▶ **TASK DETAILS**:
Copies of all lines containing the string "check" are needed from the data below.

▶ **RECORDS SUPPLIED**:
# # # #

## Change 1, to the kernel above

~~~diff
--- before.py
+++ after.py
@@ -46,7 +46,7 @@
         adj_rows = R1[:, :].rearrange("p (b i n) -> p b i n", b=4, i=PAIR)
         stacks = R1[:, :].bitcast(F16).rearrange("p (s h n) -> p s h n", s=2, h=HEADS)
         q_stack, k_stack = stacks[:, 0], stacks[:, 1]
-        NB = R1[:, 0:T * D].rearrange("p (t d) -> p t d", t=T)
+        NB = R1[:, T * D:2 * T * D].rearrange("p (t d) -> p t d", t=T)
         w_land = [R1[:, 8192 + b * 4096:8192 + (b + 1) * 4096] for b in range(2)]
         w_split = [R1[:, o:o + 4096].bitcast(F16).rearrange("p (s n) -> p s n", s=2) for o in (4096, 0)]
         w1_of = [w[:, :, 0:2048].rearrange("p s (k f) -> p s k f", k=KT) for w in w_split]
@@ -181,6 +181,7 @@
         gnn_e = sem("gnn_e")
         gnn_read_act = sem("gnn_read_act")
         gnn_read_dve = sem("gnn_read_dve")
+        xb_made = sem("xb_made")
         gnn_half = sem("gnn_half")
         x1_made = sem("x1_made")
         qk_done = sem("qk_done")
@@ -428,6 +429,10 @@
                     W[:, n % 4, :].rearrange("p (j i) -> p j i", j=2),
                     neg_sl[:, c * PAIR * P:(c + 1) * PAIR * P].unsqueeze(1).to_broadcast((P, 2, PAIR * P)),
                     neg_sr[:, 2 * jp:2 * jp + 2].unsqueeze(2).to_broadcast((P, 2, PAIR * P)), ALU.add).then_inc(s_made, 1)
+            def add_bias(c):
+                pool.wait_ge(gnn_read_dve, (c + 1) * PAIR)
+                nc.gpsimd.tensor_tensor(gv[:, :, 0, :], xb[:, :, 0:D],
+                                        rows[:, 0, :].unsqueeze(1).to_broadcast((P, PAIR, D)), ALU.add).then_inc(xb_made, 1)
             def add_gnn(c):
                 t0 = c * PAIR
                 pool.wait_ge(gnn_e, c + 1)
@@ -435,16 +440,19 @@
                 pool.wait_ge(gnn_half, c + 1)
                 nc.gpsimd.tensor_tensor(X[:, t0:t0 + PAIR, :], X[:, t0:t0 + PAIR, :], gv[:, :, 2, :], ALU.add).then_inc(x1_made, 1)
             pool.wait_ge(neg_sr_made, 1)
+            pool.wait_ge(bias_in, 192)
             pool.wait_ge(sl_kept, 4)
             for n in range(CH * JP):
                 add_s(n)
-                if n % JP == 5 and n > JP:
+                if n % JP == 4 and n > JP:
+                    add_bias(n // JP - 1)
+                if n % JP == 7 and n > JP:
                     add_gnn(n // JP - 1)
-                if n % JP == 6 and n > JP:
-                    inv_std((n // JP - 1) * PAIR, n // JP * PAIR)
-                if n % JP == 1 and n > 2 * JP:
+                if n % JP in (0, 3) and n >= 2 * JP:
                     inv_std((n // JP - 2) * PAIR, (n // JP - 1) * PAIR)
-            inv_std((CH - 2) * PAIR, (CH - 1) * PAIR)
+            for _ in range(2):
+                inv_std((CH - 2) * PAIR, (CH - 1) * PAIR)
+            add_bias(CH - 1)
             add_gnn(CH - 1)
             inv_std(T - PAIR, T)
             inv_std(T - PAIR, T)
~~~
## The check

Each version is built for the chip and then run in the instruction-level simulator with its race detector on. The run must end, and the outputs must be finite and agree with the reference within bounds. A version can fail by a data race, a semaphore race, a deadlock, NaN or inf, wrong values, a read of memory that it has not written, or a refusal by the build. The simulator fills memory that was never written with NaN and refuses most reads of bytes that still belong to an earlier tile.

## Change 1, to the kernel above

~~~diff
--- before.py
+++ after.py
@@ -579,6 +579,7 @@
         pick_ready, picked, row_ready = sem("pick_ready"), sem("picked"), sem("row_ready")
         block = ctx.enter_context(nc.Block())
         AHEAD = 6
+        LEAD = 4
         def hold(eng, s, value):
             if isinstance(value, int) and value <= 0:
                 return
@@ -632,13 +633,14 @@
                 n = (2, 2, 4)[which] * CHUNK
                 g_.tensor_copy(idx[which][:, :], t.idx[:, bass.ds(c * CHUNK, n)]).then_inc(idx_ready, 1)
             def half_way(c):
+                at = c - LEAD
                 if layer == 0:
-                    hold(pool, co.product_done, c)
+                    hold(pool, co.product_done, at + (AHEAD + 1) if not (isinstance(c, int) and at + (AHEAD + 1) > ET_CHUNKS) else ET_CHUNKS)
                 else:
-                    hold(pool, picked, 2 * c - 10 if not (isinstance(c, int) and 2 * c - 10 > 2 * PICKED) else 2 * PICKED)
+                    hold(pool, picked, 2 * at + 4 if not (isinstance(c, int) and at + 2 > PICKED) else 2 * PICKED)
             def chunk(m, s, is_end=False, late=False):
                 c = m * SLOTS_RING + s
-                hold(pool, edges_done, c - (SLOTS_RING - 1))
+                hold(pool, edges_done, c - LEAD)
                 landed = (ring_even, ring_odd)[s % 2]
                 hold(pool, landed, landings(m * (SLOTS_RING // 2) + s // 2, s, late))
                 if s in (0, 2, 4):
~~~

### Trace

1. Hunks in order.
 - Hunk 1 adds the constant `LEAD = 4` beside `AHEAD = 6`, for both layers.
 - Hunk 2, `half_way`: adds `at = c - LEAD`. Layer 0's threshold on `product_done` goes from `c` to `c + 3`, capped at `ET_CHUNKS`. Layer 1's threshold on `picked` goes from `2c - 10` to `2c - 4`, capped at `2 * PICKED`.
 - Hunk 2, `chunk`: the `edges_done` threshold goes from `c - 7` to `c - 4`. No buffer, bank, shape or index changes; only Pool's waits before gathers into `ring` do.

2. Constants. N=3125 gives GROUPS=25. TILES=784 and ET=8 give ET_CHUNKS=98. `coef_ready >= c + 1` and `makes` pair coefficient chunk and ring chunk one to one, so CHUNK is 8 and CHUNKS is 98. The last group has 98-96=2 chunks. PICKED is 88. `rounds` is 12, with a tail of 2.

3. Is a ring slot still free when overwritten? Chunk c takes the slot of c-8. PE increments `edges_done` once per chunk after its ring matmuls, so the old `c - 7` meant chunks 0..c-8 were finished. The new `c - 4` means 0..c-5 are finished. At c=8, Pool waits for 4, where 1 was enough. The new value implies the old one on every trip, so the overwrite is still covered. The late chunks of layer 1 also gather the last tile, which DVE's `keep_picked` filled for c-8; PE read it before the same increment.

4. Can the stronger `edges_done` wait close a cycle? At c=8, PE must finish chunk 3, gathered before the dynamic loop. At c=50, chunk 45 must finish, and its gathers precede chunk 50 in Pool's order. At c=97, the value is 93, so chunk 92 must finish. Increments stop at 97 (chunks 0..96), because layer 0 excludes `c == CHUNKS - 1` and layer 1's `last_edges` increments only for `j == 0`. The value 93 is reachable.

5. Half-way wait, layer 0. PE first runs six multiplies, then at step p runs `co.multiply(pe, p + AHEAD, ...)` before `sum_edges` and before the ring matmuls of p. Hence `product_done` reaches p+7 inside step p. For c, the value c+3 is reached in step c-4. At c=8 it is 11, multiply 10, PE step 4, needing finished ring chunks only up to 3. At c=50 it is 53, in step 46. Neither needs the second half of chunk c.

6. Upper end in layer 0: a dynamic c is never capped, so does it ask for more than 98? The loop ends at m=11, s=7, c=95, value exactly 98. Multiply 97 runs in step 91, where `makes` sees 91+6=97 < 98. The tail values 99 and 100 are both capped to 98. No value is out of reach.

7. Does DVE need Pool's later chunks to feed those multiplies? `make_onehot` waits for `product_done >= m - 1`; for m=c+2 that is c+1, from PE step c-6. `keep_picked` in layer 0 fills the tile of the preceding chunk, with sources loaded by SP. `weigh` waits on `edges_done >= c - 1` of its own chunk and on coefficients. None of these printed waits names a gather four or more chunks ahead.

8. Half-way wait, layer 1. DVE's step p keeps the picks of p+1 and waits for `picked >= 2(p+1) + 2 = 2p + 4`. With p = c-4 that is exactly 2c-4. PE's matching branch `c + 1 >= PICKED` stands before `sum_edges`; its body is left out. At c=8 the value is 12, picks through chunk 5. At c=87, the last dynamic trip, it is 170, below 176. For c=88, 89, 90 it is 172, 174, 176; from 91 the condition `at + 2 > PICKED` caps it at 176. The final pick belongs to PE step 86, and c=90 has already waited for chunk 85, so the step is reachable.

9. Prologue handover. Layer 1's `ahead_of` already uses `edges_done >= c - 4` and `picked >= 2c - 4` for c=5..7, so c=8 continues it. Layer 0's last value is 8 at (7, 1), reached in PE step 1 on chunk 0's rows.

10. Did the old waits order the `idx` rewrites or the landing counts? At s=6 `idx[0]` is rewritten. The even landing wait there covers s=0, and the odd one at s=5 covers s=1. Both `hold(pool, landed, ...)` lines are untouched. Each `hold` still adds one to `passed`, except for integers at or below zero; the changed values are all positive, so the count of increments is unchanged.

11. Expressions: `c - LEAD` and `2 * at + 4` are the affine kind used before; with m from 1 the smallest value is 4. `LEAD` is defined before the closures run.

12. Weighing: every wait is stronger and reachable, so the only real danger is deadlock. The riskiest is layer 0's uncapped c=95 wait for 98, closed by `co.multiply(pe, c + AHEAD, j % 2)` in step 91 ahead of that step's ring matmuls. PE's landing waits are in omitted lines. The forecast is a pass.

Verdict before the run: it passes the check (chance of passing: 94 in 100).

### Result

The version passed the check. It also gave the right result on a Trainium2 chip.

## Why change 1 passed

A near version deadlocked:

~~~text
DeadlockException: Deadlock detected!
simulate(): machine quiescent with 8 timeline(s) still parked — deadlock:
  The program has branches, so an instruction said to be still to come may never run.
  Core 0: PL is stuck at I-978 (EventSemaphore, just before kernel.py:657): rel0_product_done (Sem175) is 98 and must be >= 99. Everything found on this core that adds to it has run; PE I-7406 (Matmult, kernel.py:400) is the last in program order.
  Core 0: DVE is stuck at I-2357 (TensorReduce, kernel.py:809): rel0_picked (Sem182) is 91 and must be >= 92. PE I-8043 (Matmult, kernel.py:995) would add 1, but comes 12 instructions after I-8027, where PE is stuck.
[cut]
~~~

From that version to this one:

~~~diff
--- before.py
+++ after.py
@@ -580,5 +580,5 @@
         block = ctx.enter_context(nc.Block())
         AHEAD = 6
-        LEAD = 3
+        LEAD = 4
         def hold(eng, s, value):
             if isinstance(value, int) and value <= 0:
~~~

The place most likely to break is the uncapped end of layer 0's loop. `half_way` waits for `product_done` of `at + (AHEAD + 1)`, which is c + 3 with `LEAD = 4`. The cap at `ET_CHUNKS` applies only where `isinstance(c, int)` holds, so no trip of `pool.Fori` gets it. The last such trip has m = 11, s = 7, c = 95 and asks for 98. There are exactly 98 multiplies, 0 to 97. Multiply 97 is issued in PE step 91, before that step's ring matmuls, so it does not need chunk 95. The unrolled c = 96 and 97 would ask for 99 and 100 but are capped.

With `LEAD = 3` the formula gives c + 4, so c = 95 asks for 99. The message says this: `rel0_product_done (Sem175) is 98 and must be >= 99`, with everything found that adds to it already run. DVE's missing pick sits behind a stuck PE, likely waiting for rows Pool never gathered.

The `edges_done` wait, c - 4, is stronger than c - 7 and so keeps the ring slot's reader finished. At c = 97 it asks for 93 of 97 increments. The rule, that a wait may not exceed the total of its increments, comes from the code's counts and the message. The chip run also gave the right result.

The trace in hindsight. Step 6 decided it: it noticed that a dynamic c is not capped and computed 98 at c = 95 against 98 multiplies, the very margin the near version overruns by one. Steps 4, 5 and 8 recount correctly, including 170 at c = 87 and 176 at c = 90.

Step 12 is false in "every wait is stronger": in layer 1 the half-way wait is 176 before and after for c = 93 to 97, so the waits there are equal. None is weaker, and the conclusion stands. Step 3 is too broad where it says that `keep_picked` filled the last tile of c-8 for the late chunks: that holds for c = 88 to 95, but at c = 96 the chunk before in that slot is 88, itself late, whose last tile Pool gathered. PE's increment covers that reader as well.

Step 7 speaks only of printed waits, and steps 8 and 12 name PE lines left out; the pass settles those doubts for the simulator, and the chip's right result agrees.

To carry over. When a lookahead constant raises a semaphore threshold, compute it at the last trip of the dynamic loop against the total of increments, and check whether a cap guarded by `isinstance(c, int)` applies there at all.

# # # #

▶ **YOUR SOLUTION**:
## The check
Verdict before the run: it passes the check (chance of passing: 94 in 100).
The version passed the check. It also gave the right result on a Trainium2 chip.
To carry over. When a lookahead constant raises a semaphore threshold, compute it at the last trip of the dynamic loop against the total of increments, and check whether a cap guarded by `isinstance(c, int)` applies there at all.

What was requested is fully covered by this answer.